Using the data beneath, show every line that includes the word "isinstance".

▶ [Saved data entries]:
#####
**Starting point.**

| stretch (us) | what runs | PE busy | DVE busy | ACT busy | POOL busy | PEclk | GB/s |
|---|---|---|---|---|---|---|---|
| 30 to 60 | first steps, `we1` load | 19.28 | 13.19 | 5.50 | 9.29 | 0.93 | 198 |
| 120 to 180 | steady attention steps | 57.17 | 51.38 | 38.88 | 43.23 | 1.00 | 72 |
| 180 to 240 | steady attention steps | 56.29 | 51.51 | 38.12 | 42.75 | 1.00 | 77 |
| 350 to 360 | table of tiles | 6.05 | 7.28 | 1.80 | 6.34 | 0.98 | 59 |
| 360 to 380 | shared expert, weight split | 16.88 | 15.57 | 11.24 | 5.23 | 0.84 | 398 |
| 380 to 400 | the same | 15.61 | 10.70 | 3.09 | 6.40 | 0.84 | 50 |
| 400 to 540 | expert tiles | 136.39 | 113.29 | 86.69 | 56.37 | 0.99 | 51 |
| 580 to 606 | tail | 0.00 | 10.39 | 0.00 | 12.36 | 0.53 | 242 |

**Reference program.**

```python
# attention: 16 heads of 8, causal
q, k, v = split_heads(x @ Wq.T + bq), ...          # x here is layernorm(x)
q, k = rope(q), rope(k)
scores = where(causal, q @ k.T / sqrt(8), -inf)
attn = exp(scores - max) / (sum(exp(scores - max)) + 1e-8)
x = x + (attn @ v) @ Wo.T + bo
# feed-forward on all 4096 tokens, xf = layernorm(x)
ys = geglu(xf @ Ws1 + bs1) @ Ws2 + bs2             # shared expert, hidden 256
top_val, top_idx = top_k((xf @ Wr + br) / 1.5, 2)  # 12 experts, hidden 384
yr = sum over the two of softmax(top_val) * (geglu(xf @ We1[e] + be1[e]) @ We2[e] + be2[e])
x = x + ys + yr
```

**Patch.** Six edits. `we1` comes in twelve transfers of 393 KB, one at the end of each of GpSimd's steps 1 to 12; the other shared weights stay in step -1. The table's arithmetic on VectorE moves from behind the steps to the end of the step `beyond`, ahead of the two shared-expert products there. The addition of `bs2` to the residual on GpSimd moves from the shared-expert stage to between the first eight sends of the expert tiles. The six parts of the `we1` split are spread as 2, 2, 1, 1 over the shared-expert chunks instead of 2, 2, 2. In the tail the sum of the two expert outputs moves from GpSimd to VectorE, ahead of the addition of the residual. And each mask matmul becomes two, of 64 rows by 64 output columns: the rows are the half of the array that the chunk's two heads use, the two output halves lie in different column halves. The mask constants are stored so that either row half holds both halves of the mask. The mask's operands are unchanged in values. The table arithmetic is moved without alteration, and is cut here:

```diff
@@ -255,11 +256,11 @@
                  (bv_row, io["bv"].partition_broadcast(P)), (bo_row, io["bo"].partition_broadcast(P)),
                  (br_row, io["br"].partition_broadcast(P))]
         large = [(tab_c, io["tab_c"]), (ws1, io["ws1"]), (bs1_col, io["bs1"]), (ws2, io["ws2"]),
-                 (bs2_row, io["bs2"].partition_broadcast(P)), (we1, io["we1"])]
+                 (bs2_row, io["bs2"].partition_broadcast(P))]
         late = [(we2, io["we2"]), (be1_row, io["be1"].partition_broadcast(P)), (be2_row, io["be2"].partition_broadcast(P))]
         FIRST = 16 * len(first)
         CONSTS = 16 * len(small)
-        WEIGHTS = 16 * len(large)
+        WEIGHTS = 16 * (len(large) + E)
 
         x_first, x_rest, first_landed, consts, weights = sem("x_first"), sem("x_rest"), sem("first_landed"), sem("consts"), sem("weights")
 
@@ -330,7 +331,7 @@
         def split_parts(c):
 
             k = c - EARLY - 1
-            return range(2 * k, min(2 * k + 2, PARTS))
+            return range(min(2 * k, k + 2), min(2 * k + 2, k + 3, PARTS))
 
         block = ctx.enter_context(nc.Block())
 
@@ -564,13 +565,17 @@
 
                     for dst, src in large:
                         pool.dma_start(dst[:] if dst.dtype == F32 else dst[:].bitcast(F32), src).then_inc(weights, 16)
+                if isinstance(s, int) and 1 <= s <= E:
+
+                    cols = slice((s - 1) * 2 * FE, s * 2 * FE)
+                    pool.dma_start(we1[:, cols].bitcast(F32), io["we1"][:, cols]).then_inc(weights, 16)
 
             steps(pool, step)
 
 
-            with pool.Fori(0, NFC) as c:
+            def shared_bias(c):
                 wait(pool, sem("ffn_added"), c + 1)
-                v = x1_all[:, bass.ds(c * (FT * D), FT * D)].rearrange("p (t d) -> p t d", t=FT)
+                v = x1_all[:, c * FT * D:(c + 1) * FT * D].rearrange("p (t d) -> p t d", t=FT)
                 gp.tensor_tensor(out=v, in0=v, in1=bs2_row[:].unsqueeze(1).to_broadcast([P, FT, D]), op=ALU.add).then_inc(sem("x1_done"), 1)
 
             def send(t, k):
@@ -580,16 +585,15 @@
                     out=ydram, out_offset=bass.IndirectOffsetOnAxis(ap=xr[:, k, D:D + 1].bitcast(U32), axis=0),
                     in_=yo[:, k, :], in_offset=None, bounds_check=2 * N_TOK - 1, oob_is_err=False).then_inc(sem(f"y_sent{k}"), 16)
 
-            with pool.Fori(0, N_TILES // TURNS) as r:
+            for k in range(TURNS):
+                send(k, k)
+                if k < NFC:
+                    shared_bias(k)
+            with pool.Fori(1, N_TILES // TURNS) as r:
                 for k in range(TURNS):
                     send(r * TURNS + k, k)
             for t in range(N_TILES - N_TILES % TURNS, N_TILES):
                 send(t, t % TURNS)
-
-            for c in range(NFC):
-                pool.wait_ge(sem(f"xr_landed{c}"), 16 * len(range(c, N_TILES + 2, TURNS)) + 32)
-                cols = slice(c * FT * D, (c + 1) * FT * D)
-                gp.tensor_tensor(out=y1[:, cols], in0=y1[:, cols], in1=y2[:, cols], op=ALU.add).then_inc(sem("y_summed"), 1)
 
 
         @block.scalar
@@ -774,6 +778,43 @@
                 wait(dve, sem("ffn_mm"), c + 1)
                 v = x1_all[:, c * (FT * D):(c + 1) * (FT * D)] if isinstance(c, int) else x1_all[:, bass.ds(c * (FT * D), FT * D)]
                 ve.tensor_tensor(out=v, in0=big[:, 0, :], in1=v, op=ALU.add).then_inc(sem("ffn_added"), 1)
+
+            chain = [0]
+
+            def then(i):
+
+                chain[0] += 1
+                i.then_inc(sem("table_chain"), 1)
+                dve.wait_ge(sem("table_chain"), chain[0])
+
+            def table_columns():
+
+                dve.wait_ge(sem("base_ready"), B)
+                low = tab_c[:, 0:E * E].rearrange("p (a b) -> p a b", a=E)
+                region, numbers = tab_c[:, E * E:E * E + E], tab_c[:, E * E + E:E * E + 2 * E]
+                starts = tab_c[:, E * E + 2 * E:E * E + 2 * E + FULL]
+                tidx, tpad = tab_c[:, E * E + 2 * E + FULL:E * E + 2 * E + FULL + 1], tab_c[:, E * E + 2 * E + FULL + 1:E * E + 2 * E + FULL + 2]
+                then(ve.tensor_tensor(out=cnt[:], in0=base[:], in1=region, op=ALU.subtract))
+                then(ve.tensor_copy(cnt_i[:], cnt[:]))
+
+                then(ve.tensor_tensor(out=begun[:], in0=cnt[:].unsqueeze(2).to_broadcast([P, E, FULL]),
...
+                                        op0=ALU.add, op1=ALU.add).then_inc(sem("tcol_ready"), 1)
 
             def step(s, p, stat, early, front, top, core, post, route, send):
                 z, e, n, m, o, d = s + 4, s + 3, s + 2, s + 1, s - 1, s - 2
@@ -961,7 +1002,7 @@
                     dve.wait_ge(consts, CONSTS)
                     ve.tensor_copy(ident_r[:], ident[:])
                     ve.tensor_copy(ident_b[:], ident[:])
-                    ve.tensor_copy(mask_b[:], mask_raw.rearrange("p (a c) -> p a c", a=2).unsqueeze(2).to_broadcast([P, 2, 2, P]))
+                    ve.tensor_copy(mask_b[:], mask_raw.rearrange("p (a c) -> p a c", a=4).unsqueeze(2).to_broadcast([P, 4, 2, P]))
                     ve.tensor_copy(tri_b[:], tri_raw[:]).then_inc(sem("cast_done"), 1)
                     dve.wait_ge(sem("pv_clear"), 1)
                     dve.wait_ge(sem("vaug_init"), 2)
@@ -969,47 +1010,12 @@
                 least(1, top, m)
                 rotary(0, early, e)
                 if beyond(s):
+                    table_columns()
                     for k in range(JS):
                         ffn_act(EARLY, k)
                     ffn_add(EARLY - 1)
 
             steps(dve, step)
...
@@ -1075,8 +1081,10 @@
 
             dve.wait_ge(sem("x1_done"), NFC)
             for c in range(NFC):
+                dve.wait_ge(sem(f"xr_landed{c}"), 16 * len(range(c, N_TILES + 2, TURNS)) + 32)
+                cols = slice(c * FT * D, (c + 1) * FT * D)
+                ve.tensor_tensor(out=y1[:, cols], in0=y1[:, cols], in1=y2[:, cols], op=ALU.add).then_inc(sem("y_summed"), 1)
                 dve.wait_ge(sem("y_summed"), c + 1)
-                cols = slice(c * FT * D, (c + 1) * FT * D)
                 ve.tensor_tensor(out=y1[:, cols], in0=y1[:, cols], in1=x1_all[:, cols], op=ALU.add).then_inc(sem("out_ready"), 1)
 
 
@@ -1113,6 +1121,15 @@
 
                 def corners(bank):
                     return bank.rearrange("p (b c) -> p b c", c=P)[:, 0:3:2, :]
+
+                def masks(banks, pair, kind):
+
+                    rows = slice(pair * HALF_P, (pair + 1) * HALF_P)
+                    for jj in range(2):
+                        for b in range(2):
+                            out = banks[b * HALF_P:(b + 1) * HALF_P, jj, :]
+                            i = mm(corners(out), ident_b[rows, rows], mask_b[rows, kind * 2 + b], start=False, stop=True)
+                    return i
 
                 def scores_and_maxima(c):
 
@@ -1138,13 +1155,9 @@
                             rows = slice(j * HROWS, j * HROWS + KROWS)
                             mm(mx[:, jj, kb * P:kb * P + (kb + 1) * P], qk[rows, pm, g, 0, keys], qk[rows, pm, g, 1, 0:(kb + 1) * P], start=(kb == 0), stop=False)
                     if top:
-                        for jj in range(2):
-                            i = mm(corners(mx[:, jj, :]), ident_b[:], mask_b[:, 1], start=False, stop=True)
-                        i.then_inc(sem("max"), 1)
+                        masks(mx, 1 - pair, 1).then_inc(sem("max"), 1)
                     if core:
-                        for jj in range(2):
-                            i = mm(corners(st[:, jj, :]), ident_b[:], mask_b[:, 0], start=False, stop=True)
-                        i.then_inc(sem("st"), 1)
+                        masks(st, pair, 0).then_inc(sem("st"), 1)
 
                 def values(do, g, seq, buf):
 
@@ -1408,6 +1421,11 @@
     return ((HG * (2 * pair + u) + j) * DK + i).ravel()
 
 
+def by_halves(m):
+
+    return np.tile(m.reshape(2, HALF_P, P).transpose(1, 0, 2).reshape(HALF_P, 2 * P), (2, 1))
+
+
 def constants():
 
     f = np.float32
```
#####
▶ [WRITTEN RESPONSE]:
+                if isinstance(s, int) and 1 <= s <= E:
                 v = x1_all[:, c * (FT * D):(c + 1) * (FT * D)] if isinstance(c, int) else x1_all[:, bass.ds(c * (FT * D), FT * D)]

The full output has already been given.